Complete Early Phase Development Services
Designed to expedite the development of CNS therapies, medications, and devices, our clinical trial management services are the high-quality, timely, and cost-effective solutions you need.
Clinical Trial Project Management
Clinilabs has the most diverse and well-trained clinical project management team in the industry. Our built-in agility, dedicated project leads, and high-touch communication minimize friction and keep your trial on track to completion.
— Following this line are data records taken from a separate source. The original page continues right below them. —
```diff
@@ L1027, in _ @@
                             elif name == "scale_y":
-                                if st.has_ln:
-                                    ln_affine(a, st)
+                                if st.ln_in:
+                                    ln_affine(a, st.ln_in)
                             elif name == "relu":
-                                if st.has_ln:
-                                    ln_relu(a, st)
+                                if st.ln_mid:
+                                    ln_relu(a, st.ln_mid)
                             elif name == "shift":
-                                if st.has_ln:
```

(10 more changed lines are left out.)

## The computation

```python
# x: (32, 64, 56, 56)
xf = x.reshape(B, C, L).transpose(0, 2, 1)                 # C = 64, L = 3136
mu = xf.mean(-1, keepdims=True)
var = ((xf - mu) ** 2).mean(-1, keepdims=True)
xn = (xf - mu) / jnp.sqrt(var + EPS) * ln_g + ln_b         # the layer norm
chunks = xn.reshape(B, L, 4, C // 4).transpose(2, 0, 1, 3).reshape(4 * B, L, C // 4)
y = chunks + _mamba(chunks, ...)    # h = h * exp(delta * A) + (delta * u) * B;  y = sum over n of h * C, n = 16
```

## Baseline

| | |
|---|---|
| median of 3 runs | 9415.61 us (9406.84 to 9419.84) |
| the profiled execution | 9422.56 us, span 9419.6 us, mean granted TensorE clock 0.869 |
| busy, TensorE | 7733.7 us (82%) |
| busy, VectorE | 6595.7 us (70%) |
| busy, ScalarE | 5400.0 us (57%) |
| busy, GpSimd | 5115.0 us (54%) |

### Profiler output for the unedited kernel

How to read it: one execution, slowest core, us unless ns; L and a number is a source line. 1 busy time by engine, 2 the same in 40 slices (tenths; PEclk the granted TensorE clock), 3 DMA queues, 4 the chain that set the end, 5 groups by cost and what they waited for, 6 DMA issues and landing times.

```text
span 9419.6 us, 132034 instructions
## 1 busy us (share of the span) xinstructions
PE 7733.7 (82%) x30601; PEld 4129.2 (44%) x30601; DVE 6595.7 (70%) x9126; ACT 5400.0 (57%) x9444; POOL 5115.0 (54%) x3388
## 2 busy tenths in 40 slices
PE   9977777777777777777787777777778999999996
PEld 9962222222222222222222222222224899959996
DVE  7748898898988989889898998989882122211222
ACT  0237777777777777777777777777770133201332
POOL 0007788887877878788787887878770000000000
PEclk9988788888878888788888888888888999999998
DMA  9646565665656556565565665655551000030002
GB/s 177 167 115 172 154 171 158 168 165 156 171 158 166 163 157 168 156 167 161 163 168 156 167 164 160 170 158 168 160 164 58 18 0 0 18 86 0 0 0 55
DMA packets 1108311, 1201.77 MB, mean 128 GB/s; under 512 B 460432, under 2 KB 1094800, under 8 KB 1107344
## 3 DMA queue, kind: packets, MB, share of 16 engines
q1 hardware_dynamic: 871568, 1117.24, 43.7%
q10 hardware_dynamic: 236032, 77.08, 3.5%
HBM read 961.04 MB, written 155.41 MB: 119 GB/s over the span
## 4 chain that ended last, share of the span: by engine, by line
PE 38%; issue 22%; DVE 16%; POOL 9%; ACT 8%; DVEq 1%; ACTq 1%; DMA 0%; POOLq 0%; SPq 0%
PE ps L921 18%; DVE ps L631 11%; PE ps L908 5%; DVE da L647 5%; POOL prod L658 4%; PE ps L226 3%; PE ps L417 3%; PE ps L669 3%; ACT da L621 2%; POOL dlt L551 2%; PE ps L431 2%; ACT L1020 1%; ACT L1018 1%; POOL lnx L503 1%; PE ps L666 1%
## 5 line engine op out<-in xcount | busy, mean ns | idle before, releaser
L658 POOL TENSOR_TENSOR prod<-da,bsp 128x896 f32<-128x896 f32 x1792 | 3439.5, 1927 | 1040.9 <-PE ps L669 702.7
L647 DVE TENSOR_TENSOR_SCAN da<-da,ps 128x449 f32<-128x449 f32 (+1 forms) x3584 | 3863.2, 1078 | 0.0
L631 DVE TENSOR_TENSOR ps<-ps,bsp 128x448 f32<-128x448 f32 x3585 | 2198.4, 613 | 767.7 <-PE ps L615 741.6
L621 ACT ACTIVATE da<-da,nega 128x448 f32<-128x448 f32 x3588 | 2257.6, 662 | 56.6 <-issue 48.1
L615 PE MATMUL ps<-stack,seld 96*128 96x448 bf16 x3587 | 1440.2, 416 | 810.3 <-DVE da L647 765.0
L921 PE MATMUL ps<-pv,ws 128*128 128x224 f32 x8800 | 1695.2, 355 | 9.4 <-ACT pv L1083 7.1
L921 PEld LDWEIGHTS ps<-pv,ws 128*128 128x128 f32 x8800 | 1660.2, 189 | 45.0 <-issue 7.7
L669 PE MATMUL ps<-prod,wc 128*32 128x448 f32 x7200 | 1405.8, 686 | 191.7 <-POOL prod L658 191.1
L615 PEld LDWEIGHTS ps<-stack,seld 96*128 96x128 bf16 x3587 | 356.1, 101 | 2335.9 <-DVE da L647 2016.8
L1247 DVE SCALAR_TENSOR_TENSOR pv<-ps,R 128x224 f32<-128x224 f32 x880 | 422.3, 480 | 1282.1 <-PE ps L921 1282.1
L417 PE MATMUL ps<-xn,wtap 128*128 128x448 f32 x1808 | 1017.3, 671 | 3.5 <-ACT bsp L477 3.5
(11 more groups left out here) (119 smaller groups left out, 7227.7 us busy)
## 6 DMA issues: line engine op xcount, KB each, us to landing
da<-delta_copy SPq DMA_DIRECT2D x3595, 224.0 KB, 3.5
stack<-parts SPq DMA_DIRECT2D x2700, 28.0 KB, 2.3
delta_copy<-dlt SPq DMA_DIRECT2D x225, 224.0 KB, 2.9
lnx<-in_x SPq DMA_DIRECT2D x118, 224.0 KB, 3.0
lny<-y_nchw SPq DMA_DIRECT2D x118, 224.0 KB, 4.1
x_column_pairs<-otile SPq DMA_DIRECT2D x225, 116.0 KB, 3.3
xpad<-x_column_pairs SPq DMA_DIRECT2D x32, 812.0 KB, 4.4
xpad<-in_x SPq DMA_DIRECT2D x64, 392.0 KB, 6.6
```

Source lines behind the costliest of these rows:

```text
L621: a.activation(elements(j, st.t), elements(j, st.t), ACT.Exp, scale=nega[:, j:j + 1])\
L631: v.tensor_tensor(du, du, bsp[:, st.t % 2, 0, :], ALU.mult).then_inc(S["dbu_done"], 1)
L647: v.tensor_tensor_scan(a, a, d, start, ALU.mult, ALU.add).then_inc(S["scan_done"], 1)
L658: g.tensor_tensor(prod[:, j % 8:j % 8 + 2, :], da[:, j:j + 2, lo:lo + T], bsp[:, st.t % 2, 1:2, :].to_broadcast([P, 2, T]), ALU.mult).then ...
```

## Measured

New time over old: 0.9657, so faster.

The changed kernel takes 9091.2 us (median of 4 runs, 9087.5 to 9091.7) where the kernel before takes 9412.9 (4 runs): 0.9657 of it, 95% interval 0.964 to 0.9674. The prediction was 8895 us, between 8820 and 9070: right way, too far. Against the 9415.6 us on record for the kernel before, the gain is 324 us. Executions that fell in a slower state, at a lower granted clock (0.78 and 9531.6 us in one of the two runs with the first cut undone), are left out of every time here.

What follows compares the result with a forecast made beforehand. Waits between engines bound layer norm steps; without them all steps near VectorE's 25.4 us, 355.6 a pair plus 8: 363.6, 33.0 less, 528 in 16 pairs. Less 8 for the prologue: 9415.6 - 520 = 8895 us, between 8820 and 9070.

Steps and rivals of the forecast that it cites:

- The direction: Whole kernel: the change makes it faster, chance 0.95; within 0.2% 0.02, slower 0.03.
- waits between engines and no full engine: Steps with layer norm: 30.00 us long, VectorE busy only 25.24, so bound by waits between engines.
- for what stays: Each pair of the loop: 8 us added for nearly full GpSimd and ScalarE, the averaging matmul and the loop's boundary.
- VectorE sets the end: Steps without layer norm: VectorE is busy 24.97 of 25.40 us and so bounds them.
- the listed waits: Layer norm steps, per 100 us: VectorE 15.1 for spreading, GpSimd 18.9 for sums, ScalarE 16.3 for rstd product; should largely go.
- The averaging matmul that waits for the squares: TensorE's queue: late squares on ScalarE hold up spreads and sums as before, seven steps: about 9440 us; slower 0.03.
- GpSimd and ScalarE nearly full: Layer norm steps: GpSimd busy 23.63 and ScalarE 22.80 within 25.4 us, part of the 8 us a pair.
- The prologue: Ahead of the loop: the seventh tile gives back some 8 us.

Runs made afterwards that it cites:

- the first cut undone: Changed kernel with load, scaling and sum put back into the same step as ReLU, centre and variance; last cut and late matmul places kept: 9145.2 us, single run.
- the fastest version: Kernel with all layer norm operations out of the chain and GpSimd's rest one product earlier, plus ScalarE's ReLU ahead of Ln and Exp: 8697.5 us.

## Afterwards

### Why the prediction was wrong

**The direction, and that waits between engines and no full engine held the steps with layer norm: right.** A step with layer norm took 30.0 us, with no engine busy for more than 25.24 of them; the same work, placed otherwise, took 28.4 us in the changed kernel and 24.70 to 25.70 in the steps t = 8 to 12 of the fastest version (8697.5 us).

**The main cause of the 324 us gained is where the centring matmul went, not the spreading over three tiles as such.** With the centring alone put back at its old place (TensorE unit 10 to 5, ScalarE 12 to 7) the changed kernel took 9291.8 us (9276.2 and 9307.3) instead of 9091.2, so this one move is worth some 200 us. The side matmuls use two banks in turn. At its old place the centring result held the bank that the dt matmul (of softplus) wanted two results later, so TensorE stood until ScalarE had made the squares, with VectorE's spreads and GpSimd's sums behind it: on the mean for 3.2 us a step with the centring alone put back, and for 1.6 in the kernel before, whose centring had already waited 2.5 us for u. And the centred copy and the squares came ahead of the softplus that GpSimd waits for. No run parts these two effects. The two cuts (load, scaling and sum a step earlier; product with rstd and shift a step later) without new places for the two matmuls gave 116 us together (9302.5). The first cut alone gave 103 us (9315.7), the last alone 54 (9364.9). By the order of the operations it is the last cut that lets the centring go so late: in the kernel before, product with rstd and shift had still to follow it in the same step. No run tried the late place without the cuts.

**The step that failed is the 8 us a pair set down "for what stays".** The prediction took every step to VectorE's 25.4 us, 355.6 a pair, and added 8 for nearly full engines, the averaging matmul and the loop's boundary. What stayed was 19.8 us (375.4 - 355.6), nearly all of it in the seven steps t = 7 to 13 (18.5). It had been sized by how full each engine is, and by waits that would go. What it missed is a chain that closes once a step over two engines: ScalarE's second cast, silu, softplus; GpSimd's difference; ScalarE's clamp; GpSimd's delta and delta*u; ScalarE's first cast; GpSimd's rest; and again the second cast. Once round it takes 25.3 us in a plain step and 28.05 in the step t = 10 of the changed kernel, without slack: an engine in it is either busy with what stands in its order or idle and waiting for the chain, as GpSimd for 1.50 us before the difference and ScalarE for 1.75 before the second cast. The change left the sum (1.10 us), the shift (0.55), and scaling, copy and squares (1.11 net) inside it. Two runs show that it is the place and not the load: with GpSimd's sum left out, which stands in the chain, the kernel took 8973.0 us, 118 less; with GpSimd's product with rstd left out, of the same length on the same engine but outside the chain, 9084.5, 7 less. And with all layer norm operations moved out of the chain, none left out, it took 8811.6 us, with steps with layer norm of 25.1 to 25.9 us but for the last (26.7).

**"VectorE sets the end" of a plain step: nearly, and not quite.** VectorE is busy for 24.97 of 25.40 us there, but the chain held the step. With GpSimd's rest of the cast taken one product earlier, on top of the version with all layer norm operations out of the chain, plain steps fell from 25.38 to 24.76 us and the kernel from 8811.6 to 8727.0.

Our project managers have one focus at a time: your study. Their unparalleled service, scientific know-how, integrity, and operational expertise ensure personalized service that meets your needs, regardless of project scope or size. From rapid study startups to seamless auditing, they always deliver on time and on budget.
Our project management teams are also well-versed in local culture, global regulatory environments, and complementary clinical trial management systems, trial master files, and electronic data capture to ensure seamless study integration across the globe.
Clinical Trial Monitoring
Our clinical trial monitoring services include clinical and medical monitoring to keep your trial on track and your patients well cared for.
Medical Writing Services
From project inception to the final clinical study report, the Clinilabs medical writing team provides exceptional medical, technical, and regulatory writing services, including:
- Clinical study synopses, protocols, reports, and report verification
- Protocol amendments
- Investigator brochures
- Informed consent forms
- Patient information sheets
- Study newsletters
We only employ veteran medical writers with advanced degrees and unmatched CNS therapeutic area experience to ensure study documents meet expectations, whether we’re working with our templates or yours.
Site Selection Services
Clinical trial site selection is critical, especially in CNS indications with rare or sensitive patient populations.
Our expansive network of investigator sites in 42 countries has a robust operational infrastructure to support international multicenter trials and independent, engaged investigators who have been pre-identified for their access to patients with CNS disorders — creating virtual waiting rooms ready to fill your study.
We have deep-rooted, long-standing relationships with these researchers, allowing us to confirm that they consistently exceed expectations for subject accrual and diversity, data quality, and timelines while maintaining a patient-centric approach.
Electronic Case Report Forms (eCRFs)
We provide eCRFs on multiple platforms, including Medidata RAVE and Medrio. Working in accordance with CDASH and CDISC standards, we also offer:
- Automated, customized data queries
- Reconciliation of queries, AEs, and SAEs
- Real-time clinical trial metrics and reports
- Prompt delivery of hard-locked database
Biostatistics Services
Our clinical trial data management solutions also include a full portfolio of biostatistics services delivered by a team of advanced statisticians who are experts at:
- Power calculation
- Randomization and blinding
- Statistical analysis plans
- SAS programming
- Production of tables, listings, and figures
- Database integration and integration summary
- Statistical reports
Choose between standardized statistical tables, listings, figures, and reports to help you save time and money or customized services, including statistical programming, to support even the most demanding study requirements.
All clinical trial data are retained at our validated technology center in the United States, and our expertise in the implementation of CDISC standards gives you confidence that data can be submitted to regulatory authorities in a high-quality, defendable format.
Clinical Trial Programming and Database Architecture
Our highly skilled clinical database programmers provide general and SAS programming services to meet your study needs, including:
- Programming plan, user specifications, and database architecture and design
- Coding that is simple and easy to understand
- Program validation
- Flexibility, so you can modify codes or apply templates to new projects or study designs
- Programs that run efficiently on execution
We complete programming at study start and within expected timelines to ensure your data can be processed according to plan.
Technology Supporting Our Clinical Trial Data Management Solutions
Clinilabs uses top electronic data systems like Veeva Vault and Medrio to support everything from eCOA/ePRO and EDC to clinical databases and more.
CNS Trial Accelerators
We offer a range of solutions beyond our clinical trial management services to keep your trial on track from first patient in to last data out.
Complete Support for Your Phase 1 CNS Trial
When you use Clinilabs’ clinical research units, you’re not just accessing top-tier facilities and clinical services. You’ll also have access to our comprehensive CRO services to accelerate and enhance every aspect of your CNS clinical trial.